= Antiflatulent =

Drug used to prevent flatulence

An antiflatulent or deflatulent is a drug used for the alleviation or prevention of flatulence, excessive intestinal gas.

==Mechanisms of action==
=== Preventing gas ===
- Enzymes – Enzyme-based dietary supplements break down indigestible substances and prevent these substances from reaching the large intestine intact – where anaerobic bacteria produce gas. Substances indigestible by humans are usually present in foods associated with flatulence, like beans. When these substances reach the large intestine intact, they may be fermented by intestinal bacteria, thereby causing gas production. These supplements are usually taken with foods associated with flatulence. It is important to take the appropriate enzyme with the appropriate food. When consuming beans and other vegetables high in complex carbohydrates, it may be helpful to take a product that contains alpha-galactosidase, such as Beano or kombu.
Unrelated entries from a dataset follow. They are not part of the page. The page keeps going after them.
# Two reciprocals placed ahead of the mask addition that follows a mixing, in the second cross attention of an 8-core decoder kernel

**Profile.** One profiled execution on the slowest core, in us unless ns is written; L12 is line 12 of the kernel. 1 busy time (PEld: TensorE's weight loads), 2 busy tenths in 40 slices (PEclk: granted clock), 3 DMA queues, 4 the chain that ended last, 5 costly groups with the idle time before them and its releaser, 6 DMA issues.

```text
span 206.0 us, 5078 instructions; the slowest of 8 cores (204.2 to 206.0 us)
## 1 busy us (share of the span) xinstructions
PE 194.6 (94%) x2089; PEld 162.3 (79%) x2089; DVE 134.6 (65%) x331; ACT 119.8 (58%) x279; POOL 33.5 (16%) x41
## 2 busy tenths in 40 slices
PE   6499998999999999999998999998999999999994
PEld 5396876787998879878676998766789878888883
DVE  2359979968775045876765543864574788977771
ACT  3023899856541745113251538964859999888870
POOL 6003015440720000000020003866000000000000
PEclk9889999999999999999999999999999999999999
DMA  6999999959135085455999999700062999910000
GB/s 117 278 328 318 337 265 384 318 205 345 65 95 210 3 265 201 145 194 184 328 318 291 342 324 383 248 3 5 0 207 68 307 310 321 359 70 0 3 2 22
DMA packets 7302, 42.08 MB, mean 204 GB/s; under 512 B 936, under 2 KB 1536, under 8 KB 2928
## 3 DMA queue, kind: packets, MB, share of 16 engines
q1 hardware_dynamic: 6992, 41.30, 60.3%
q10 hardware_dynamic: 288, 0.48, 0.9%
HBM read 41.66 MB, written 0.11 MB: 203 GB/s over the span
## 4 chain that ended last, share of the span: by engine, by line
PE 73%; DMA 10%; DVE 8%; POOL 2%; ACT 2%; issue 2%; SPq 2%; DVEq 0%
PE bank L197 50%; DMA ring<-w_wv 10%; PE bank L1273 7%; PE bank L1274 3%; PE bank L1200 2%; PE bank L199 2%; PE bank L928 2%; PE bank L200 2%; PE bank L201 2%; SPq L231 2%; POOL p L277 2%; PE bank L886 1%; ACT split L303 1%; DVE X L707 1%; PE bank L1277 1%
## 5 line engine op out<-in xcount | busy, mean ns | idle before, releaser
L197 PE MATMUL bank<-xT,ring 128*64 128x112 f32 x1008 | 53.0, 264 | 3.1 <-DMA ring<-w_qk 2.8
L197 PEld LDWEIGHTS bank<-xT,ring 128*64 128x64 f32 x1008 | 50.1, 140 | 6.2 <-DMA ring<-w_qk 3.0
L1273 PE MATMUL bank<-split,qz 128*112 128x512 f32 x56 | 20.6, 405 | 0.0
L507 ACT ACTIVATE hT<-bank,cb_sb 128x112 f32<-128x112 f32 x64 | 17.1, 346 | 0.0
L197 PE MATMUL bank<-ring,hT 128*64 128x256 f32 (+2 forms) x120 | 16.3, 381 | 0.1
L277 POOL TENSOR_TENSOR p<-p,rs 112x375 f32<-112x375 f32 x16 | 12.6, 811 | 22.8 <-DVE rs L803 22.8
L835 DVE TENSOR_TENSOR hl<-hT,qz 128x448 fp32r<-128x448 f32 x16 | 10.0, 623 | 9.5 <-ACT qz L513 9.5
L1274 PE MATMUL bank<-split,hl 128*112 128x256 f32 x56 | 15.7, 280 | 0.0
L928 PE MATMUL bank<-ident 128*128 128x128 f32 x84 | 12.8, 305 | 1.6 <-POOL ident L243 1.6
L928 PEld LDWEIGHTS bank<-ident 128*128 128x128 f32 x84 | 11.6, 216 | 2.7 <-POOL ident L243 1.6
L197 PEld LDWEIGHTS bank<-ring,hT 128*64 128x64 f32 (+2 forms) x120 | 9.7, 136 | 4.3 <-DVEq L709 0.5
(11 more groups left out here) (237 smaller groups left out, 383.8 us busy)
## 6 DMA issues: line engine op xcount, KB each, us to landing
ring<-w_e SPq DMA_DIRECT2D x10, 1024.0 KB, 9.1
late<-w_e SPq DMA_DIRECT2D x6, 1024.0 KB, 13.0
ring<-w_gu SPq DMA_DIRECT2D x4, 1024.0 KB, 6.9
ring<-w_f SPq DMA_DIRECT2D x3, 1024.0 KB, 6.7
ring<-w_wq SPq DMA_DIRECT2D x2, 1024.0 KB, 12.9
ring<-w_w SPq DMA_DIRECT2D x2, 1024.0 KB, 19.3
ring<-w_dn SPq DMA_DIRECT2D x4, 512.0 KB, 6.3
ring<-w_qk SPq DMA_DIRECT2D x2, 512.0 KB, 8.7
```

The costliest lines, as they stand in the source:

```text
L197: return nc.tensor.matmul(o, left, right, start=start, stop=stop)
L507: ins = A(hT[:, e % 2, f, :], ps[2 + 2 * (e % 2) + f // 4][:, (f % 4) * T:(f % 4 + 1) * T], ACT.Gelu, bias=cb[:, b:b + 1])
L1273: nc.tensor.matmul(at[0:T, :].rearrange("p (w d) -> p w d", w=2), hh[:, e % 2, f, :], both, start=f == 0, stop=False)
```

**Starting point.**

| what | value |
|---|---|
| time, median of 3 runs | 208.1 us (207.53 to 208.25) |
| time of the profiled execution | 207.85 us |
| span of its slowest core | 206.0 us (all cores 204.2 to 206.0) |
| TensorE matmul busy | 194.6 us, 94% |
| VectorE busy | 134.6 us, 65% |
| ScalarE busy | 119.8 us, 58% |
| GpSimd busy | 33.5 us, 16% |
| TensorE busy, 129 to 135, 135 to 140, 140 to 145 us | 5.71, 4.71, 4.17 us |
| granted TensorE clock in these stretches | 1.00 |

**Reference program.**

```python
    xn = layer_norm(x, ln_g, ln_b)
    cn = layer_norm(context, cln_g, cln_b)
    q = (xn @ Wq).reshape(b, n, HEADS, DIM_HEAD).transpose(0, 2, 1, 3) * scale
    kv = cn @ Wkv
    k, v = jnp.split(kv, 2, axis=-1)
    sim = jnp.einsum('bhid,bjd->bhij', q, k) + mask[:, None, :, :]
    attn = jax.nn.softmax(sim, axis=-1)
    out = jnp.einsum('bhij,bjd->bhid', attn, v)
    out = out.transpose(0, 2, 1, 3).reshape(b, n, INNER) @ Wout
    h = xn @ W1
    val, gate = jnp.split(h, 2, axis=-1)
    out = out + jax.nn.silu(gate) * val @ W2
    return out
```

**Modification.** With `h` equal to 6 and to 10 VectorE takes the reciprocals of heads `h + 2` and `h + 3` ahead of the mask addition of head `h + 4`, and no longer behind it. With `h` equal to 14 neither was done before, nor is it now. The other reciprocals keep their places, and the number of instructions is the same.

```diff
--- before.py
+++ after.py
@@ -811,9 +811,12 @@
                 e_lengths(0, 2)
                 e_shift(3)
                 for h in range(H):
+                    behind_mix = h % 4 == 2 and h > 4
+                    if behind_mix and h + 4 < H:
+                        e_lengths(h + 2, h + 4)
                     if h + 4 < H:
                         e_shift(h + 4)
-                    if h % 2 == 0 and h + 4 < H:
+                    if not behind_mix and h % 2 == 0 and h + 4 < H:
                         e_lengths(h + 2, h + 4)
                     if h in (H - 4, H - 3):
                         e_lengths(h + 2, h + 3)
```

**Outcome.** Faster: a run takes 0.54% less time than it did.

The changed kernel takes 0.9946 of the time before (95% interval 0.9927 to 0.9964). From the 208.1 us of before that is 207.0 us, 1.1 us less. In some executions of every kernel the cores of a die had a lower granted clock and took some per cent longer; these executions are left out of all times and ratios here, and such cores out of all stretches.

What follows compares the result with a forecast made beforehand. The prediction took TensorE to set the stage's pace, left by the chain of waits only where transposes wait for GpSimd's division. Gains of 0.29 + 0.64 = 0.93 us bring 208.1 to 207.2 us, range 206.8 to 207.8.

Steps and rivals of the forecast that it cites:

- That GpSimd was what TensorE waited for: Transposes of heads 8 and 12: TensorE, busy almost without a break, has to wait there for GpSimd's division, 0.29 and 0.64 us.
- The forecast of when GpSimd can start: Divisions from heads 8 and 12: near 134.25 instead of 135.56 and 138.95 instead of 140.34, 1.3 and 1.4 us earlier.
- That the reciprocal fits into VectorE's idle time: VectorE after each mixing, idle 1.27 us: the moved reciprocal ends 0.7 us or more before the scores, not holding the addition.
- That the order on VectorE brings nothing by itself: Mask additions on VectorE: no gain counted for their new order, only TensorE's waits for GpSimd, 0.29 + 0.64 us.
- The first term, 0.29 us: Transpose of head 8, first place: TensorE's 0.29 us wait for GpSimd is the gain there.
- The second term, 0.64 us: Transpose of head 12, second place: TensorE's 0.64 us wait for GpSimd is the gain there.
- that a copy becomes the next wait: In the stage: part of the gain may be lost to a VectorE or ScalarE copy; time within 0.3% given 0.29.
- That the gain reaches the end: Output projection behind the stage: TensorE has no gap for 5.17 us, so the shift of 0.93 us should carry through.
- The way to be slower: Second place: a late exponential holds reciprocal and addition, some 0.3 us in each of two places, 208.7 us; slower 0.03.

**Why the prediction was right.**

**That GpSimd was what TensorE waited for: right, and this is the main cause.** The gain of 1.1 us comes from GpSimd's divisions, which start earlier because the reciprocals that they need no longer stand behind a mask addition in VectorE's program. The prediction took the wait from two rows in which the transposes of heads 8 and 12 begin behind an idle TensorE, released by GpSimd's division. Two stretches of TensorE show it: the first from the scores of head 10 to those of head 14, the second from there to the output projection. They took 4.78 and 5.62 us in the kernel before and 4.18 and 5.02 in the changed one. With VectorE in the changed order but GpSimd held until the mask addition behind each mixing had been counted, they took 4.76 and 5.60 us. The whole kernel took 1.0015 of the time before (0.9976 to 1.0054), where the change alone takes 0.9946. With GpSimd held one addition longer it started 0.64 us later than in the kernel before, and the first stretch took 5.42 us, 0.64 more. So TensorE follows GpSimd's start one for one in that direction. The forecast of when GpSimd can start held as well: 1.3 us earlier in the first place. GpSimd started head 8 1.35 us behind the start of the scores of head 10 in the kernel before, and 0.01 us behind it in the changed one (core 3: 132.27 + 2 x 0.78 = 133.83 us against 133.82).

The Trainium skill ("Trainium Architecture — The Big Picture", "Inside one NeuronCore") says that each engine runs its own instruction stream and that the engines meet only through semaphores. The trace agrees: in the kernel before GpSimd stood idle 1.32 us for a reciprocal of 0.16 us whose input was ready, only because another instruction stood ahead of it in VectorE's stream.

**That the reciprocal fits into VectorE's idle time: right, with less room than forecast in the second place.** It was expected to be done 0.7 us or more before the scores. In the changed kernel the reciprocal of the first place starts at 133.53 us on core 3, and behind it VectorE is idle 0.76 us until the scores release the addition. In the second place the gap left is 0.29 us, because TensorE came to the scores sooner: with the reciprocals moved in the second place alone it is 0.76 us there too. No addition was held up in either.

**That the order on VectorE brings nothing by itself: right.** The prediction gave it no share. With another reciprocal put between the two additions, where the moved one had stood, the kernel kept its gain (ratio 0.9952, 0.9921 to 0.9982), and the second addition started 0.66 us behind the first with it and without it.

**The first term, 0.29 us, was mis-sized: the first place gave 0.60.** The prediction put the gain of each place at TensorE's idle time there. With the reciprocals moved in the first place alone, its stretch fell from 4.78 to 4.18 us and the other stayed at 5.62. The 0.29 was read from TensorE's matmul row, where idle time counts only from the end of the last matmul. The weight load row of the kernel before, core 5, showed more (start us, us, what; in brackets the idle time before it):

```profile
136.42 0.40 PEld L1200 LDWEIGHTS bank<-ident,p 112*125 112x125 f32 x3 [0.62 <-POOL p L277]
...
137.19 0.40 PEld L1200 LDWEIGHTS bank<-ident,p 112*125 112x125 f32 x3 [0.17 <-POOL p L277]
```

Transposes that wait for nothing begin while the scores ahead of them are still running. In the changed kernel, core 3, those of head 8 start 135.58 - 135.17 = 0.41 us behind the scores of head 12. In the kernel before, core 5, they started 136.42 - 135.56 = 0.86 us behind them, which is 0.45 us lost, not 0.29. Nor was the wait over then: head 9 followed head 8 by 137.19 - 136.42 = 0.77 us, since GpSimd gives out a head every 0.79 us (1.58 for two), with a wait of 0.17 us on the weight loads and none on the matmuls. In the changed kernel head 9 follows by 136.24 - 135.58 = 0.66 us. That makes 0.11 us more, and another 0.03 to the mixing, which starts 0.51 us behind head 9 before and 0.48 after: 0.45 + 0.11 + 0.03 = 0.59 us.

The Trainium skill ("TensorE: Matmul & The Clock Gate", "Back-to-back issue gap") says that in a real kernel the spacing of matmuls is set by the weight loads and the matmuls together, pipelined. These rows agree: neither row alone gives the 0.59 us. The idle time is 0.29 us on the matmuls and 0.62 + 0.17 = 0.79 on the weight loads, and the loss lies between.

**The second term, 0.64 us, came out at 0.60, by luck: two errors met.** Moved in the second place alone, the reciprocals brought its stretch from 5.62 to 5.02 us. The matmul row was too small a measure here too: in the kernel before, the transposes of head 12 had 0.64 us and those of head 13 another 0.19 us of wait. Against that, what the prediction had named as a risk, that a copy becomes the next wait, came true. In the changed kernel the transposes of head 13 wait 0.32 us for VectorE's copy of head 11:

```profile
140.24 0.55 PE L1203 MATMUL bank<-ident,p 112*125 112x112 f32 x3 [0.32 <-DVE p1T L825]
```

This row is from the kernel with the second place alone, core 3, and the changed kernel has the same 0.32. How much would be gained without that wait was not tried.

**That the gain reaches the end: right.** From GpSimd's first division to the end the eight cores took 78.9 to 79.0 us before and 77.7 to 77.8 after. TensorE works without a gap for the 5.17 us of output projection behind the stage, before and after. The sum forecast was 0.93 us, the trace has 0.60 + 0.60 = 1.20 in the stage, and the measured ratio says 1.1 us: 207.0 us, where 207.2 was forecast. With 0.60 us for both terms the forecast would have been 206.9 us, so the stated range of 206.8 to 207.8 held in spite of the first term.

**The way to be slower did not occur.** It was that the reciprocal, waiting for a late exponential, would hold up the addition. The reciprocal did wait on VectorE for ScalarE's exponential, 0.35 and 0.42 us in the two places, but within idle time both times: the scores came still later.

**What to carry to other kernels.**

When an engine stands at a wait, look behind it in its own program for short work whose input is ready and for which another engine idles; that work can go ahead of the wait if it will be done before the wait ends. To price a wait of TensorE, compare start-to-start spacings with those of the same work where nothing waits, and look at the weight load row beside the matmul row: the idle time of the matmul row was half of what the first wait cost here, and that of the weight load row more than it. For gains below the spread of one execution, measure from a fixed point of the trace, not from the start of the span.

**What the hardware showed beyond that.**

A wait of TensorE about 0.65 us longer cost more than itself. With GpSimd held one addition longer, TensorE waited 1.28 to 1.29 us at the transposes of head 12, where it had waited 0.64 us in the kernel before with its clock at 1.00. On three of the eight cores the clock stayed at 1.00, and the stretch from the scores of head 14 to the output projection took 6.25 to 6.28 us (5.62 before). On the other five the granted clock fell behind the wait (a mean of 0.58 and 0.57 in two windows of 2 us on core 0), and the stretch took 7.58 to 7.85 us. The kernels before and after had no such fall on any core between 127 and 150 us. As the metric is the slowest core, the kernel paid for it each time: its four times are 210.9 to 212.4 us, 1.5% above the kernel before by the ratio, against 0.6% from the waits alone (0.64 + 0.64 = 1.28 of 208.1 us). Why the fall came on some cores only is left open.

Additionally, for individuals with lactose intolerance, taking a lactase-containing product with lactose-containing foodstuffs may reduce flatulence.
- Herbal inhibitors – Many herbal substances have been observed since antiquity for reducing flatulence, particularly gas from eating legumes. Cloves, nutmeg, cinnamon, and garlic are potent in reducing gas. The potency of garlic increases when heated, whereas the potency of cinnamon decreases. Other spices have a lesser effect in reducing gas, including turmeric, black pepper, asafoetida and ginger. Other common Indian spices, aniseed, ajowan, and cardamom do not inhibit gas production, in fact they exacerbate it significantly. In contrast, cumin has been shown to reduce bloating and alleviate other gastrointestinal ailments.

=== Relieving gas ===
For the alleviation of flatulence, an antifoaming agent such as simethicone may be taken orally. This agent will coalesce the smaller gas bubbles into larger bubbles, thereby easing the release of gas within the gastrointestinal tract via burping or flatulence.

==Classification==

===Antifoaming agents===
- Simethicone (also marketed under the name "Gas-X" in some countries)

===Enzyme-based dietary supplements===
- Beano
- Lactase (brand Lactaid)

===Herbal antiflatulents===
- Epazote is claimed to have antiflatulent properties.
- Asafoetida reduces the growth of indigenous microflora in the gut thereby reducing flatulence.